=== THE RECORDS ===
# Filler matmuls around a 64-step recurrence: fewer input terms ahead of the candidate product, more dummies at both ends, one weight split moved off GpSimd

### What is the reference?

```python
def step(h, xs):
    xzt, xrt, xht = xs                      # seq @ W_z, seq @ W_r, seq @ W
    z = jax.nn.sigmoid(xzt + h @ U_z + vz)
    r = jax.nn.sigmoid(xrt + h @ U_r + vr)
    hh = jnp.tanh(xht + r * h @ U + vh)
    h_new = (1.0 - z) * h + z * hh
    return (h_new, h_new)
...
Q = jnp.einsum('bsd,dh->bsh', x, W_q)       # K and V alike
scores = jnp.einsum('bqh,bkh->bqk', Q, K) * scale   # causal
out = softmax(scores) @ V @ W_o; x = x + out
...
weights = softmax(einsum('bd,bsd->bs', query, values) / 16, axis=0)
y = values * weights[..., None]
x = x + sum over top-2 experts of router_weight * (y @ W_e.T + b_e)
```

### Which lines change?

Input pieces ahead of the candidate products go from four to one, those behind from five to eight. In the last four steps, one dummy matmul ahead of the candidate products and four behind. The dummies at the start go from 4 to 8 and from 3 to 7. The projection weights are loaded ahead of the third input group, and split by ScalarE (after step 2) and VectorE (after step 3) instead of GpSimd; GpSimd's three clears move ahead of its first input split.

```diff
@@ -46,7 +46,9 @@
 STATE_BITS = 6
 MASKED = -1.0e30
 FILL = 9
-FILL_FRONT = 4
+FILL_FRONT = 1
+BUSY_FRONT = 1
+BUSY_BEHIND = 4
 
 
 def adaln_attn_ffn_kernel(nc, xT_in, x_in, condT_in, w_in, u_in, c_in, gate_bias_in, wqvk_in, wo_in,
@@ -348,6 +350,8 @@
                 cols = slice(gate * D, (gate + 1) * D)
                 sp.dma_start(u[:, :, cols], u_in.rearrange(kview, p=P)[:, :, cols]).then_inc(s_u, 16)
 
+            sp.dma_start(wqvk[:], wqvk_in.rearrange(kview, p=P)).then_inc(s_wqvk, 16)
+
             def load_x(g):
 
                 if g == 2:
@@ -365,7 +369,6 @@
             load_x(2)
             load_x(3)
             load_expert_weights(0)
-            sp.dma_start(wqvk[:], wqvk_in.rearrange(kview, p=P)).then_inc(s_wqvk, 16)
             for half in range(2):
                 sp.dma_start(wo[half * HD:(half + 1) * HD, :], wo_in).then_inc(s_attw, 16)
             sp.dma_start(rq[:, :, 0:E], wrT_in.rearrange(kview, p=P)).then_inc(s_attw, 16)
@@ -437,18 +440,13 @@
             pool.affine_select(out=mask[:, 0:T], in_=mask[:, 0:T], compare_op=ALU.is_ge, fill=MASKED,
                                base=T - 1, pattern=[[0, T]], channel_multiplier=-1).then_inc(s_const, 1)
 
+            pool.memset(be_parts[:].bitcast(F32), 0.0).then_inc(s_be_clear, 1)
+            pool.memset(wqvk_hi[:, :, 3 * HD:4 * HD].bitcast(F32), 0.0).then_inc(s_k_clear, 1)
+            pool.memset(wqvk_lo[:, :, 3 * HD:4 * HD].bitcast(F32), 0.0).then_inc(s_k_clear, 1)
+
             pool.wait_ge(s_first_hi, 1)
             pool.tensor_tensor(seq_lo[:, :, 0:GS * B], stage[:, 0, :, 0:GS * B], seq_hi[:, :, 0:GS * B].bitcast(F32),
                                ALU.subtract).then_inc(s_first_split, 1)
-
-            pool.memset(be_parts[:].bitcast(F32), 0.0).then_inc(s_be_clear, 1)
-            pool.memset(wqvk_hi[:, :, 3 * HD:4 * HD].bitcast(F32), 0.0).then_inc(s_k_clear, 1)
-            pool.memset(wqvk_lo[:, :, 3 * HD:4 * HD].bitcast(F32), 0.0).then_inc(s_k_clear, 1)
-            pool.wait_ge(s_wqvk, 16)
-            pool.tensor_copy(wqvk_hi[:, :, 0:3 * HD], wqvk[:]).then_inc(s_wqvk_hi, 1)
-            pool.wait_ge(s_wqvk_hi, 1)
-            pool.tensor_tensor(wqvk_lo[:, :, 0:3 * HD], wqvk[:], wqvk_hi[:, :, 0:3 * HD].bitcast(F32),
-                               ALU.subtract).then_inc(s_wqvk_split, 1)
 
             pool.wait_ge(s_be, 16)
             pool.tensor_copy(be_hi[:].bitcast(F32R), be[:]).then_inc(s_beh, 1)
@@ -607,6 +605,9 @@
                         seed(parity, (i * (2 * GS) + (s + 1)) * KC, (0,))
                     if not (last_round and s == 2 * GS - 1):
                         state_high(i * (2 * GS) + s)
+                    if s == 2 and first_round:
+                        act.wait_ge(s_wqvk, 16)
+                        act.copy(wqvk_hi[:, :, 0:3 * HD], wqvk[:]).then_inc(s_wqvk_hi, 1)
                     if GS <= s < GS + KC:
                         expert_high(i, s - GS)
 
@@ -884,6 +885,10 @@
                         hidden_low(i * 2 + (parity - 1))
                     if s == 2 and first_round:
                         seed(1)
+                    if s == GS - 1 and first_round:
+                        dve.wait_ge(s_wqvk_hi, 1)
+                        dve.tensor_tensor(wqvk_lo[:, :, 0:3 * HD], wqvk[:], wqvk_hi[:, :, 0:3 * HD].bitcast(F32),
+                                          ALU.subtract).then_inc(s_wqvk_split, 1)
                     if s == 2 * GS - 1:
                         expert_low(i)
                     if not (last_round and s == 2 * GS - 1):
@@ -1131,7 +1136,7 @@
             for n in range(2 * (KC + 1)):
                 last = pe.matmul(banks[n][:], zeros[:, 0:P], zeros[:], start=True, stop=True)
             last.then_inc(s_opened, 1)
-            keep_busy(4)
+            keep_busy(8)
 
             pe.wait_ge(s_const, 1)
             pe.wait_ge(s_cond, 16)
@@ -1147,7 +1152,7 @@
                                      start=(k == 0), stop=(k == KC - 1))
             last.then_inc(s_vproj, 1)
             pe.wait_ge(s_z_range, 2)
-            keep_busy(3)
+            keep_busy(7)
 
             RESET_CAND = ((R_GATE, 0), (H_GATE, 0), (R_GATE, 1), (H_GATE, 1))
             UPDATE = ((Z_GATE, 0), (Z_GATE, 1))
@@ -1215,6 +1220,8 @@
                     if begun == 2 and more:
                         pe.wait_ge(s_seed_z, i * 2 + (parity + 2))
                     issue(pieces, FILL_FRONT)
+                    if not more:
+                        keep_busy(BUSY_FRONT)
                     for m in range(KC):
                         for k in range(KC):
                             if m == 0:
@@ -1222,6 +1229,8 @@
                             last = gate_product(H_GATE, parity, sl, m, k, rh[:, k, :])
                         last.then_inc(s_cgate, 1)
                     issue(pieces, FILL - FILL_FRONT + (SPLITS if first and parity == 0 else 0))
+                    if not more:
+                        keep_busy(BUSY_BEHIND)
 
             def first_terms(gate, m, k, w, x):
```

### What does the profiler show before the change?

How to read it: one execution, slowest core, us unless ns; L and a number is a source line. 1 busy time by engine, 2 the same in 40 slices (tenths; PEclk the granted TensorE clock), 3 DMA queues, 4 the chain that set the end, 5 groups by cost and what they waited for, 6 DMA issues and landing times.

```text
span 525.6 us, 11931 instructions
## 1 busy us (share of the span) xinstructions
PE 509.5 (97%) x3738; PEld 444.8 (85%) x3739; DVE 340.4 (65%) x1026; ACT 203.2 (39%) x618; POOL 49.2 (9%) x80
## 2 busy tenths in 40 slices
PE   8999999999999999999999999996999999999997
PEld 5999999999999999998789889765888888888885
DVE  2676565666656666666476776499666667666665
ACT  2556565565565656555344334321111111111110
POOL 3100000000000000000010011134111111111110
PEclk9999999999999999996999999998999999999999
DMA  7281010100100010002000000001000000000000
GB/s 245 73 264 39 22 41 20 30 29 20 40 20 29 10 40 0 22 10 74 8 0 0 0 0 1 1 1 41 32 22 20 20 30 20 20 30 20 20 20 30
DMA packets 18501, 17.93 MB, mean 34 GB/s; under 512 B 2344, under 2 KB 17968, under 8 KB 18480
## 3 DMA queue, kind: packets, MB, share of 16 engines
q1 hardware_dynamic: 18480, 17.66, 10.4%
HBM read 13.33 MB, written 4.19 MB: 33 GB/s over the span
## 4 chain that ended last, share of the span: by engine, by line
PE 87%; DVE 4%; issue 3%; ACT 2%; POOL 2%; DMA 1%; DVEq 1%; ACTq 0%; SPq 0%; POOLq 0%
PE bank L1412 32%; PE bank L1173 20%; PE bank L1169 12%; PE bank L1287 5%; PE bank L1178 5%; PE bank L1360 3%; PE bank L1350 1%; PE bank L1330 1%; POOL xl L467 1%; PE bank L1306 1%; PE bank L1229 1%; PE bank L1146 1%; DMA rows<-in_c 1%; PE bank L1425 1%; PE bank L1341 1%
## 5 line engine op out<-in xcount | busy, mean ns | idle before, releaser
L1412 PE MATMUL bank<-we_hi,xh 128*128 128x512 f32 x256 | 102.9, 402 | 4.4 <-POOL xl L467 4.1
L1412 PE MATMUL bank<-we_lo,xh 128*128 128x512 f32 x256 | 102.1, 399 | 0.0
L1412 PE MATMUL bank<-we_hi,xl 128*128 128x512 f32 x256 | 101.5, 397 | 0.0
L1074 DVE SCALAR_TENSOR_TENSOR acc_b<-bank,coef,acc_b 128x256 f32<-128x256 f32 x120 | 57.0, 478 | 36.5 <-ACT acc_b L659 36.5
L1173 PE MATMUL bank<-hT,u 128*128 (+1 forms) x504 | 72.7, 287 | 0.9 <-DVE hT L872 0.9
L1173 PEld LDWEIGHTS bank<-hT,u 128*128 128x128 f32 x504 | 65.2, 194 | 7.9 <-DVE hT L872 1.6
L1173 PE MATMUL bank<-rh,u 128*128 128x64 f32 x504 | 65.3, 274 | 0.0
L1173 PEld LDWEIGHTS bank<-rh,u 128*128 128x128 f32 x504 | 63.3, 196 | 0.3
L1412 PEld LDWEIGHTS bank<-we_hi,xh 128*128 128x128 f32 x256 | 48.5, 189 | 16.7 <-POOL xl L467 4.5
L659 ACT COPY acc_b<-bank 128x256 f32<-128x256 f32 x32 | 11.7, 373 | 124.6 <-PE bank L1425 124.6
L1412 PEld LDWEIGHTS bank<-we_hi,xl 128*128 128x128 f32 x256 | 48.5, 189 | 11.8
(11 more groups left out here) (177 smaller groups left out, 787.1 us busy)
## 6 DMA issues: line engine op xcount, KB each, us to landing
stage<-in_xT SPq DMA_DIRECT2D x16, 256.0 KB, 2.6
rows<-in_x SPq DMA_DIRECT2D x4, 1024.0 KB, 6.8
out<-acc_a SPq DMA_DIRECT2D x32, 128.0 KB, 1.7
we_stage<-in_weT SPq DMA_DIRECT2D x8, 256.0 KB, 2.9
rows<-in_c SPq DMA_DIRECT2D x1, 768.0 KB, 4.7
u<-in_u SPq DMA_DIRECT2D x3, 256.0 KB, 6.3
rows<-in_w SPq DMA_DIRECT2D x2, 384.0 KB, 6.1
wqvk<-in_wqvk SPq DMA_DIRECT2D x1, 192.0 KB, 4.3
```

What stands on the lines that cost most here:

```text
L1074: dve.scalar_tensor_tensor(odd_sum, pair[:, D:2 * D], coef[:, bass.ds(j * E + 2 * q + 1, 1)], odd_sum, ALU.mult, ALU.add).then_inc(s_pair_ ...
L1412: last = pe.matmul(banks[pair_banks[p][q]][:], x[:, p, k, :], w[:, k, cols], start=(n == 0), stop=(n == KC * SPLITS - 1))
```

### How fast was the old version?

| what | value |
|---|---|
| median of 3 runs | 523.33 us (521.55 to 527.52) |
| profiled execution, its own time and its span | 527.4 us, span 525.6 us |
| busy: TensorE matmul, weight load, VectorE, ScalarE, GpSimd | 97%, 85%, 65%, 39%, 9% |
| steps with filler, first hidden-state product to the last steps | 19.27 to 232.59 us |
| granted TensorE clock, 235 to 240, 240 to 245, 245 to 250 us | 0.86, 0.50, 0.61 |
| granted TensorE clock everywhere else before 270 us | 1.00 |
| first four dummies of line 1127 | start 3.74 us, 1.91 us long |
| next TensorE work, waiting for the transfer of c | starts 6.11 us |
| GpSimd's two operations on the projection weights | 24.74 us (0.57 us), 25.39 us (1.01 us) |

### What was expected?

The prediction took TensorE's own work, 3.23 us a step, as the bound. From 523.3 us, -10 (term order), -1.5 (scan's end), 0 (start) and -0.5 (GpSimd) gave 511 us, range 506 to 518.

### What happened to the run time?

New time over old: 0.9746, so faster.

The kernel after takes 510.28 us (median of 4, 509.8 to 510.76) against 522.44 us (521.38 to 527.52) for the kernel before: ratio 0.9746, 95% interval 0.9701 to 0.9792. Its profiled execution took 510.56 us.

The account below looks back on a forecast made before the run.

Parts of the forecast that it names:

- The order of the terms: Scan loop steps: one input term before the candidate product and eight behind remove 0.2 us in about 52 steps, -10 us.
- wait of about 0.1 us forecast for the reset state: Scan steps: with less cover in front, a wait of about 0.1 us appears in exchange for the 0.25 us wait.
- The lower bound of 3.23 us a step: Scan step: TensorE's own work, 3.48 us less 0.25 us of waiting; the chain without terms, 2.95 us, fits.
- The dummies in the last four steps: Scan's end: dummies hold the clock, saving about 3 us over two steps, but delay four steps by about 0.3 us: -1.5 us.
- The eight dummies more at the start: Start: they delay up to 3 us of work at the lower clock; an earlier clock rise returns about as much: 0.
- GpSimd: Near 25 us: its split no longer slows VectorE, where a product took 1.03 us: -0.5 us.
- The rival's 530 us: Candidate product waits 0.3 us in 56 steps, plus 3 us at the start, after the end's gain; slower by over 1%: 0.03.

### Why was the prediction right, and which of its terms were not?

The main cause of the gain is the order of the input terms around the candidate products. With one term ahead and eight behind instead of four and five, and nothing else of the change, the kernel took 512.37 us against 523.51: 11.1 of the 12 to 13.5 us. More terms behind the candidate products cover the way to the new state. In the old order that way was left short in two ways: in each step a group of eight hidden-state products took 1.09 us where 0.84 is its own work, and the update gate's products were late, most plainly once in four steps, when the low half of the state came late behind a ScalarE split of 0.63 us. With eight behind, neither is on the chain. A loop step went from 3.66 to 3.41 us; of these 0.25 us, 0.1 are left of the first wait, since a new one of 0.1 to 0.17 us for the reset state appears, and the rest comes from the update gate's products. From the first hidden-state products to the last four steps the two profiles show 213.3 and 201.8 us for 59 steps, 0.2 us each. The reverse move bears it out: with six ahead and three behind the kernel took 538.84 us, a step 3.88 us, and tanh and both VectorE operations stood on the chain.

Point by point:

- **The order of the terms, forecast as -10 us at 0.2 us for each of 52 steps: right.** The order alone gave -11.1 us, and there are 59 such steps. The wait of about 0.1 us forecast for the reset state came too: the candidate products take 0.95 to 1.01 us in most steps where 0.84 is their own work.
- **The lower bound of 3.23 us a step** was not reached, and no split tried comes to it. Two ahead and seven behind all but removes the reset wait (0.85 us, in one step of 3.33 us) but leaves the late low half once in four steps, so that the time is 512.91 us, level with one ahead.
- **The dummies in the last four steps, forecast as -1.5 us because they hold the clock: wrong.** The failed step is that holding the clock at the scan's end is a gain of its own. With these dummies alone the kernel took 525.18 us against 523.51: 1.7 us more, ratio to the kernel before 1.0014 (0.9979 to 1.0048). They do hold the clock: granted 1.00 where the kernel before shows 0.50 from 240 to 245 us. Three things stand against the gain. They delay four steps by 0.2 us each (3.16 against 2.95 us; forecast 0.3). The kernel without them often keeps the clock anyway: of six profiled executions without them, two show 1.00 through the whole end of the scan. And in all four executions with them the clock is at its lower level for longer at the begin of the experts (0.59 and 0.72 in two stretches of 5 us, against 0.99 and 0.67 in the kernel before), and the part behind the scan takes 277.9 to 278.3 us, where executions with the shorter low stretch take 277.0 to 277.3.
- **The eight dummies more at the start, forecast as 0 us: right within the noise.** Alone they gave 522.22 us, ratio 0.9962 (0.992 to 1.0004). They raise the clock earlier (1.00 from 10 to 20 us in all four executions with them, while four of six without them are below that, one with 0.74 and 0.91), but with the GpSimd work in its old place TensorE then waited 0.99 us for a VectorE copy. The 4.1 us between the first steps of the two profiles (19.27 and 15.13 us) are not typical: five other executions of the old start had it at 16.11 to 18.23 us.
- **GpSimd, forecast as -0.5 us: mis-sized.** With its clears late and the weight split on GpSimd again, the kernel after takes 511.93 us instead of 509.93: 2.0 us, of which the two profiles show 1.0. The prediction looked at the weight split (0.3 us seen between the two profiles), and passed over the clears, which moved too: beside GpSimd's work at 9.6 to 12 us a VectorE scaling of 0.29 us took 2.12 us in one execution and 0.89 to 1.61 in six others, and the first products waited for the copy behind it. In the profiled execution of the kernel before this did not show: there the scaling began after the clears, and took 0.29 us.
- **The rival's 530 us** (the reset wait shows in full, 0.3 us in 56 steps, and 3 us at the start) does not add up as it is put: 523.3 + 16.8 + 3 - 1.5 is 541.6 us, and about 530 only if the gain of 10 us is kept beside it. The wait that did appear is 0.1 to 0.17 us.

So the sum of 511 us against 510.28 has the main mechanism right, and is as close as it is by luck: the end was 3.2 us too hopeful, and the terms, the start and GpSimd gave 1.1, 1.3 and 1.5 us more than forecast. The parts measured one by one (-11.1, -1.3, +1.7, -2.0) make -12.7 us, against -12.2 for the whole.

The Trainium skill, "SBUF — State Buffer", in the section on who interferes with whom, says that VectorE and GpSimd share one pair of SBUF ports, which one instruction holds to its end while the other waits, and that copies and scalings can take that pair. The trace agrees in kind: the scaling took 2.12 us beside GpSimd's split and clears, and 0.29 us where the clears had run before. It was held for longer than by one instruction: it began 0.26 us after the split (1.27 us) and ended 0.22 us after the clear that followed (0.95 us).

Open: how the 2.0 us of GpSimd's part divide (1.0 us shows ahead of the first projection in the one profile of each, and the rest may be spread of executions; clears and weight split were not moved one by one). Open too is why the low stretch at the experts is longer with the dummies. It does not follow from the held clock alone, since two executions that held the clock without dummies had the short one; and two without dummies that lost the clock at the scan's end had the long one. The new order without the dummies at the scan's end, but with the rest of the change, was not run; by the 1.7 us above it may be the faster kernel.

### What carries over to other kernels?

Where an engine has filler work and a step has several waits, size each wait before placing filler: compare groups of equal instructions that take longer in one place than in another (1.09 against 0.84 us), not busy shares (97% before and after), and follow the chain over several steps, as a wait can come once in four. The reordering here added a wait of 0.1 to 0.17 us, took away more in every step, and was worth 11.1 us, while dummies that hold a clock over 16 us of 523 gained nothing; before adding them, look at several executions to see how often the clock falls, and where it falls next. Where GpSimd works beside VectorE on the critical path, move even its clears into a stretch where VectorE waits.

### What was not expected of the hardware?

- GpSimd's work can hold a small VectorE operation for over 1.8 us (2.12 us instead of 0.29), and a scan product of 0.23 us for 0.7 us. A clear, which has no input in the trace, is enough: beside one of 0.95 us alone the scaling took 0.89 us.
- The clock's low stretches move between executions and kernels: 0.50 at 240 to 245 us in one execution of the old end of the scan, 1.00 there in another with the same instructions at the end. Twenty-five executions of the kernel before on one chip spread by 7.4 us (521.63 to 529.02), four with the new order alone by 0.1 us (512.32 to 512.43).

=== THE PROBLEM ===
Above is a listing; print exactly its lines from the one with "- The eight" through the one with "### Why was", and no other lines.

=== THE COMPLETED TASK ===
- The eight dummies more at the start: Start: they delay up to 3 us of work at the lower clock; an earlier clock rise returns about as much: 0.
- GpSimd: Near 25 us: its split no longer slows VectorE, where a product took 1.03 us: -0.5 us.
- The rival's 530 us: Candidate product waits 0.3 us in 56 steps, plus 3 us at the start, after the end's gain; slower by over 1%: 0.03.

### Why was the prediction right, and which of its terms were not?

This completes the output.